He turned around on his swiveling black chair to face them.
“Hi.” Said Tragedy.
“Morning,” Dante replied sullenly.
“Do you have any Ricolas?” Char asked, looking through the drawers of his desk. “Ooh, bagel!” she grabbed it and stuffed it into her mouth.
Dante stared. Tragedy chuckled. Char chomped.
“Look, I’ve called here you here for a reason,” Trag began. “That reason, oddly enough, has nothing to do with bagels. Or Ricolas.”
“I’m leaving, then. Bye,” Squeaked Char through bites of the bagel, “I’m off to get a Ricola-stuffed bagel.”
“Char,” said Trag softly through gritted teeth, “I need you.”
“This, after you stole Pan’s bra? Ciao, manmonkey,” yelled Char, grabbing another bagel and leaving the rather oppressive room.

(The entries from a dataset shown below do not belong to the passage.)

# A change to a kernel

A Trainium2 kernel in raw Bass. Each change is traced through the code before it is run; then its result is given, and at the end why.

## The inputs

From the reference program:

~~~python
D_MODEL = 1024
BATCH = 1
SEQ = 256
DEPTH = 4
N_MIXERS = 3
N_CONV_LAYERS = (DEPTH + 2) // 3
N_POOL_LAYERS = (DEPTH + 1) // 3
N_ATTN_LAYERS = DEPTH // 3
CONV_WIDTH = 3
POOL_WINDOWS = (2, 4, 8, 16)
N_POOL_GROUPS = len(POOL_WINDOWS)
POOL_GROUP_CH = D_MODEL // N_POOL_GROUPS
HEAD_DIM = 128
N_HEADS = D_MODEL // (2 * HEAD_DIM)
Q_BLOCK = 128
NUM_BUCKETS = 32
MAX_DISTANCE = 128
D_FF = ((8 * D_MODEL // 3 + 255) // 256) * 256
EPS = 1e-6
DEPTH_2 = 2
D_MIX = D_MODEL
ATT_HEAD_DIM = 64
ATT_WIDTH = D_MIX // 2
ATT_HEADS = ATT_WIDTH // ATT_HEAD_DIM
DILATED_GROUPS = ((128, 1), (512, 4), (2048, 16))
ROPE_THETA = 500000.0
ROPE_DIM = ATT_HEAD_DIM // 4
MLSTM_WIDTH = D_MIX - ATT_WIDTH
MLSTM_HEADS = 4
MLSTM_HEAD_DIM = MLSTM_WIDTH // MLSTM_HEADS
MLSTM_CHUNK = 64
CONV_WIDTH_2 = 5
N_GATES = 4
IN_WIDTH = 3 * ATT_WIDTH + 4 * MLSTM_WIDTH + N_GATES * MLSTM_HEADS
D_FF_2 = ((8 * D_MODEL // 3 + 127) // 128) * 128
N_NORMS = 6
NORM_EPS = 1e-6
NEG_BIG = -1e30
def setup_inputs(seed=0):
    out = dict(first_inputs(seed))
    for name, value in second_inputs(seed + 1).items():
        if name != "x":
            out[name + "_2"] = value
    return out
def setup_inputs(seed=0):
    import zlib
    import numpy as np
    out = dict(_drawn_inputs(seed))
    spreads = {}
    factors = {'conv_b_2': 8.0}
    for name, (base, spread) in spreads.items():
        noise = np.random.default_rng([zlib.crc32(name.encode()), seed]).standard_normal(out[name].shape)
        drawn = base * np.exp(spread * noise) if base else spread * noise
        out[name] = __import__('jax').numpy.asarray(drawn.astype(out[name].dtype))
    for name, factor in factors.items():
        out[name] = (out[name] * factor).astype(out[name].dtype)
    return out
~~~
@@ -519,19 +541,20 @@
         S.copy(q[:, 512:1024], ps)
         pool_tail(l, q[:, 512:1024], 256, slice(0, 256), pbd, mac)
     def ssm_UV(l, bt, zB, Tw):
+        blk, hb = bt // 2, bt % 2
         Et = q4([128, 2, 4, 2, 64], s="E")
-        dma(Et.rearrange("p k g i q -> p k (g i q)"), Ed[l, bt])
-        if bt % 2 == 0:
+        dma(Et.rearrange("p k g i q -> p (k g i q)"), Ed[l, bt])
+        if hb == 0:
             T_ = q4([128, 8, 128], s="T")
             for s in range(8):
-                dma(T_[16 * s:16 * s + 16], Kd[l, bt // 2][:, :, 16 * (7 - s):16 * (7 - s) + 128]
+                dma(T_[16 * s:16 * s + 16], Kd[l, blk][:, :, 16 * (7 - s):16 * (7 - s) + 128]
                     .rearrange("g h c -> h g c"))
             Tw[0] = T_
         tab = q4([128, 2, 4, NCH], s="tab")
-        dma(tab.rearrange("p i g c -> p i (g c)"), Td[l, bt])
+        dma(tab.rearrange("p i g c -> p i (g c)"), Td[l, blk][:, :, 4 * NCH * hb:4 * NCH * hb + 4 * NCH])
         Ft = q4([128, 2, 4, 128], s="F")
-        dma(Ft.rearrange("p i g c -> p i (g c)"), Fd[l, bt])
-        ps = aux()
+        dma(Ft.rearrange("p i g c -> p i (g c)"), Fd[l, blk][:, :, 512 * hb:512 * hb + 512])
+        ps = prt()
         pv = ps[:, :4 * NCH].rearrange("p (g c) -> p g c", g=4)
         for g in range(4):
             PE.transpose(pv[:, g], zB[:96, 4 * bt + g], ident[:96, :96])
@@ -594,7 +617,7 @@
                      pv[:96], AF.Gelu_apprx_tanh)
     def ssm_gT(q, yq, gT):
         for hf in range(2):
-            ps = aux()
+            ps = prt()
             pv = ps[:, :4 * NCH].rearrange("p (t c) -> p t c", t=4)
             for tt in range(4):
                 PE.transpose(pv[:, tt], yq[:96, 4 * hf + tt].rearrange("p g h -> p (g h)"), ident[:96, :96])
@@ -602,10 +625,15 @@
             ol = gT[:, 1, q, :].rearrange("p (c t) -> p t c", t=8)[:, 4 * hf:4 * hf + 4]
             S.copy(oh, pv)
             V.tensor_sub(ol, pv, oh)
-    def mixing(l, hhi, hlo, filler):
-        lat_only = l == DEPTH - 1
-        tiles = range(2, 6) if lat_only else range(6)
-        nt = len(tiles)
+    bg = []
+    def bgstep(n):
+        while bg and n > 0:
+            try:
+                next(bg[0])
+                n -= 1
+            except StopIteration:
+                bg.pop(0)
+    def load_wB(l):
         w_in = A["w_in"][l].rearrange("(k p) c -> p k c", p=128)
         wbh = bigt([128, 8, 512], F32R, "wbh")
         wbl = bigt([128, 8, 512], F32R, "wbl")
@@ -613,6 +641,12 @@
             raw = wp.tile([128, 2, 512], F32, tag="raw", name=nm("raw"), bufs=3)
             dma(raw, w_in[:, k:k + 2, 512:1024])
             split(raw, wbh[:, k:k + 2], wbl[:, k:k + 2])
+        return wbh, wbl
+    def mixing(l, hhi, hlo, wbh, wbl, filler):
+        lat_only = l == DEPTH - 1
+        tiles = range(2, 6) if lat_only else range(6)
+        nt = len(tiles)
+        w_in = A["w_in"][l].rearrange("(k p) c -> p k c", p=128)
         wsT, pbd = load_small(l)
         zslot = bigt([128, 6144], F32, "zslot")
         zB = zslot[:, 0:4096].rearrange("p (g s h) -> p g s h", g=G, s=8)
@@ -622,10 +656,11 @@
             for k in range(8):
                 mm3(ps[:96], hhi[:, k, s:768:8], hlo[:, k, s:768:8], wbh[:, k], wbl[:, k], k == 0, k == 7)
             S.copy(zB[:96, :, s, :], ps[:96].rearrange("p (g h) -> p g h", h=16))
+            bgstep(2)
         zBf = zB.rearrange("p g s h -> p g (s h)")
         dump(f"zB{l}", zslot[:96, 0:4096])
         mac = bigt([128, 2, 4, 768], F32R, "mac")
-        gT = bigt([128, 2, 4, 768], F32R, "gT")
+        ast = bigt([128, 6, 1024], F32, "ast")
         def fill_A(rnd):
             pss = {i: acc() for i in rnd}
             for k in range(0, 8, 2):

Dante stared. If he was slightly more powerful, he could probably have made the office explode into flame. Instead, he turned around to face Tragedy.
“I heard about what happened at the inter-forum meeting,” he murmured.
“WHAT?!?!” roared Trag, swiveling around so fast that he created a tiny whirlwind which would eventually get its five minutes of fame in ‘The Wizard Of Oz’. “Who told you?”
“PJ. Michael told him. Rather worrying, these Olaf n00bs,” he replied civilly.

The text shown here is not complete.